• **Problem requirements**: From the line containing "L1_gnn_Wr2: float32 [128, 128]" down to the final entry below, restate each line word for word.

• **Exercise data**:
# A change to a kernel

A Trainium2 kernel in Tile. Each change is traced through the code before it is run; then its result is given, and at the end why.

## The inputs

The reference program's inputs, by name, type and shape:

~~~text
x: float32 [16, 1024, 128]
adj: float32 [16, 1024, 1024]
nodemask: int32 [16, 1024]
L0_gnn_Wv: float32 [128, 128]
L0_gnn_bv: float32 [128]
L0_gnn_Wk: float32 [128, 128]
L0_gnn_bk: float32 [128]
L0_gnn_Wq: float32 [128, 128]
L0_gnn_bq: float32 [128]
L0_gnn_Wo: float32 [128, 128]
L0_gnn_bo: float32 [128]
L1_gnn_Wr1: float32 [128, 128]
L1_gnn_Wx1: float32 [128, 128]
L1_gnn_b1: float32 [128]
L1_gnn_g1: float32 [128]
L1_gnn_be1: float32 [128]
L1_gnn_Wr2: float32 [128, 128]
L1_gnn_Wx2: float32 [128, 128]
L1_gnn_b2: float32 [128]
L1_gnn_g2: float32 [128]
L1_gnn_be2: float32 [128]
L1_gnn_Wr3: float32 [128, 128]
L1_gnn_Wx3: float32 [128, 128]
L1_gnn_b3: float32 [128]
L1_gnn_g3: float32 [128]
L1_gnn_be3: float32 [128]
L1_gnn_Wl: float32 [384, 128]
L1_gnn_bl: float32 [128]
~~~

• **Response to this exercise**:
L1_gnn_Wr2: float32 [128, 128]
L1_gnn_Wx2: float32 [128, 128]
L1_gnn_b2: float32 [128]
L1_gnn_g2: float32 [128]
L1_gnn_be2: float32 [128]
L1_gnn_Wr3: float32 [128, 128]
L1_gnn_Wx3: float32 [128, 128]
L1_gnn_b3: float32 [128]
L1_gnn_g3: float32 [128]
L1_gnn_be3: float32 [128]
L1_gnn_Wl: float32 [384, 128]
L1_gnn_bl: float32 [128]
~~~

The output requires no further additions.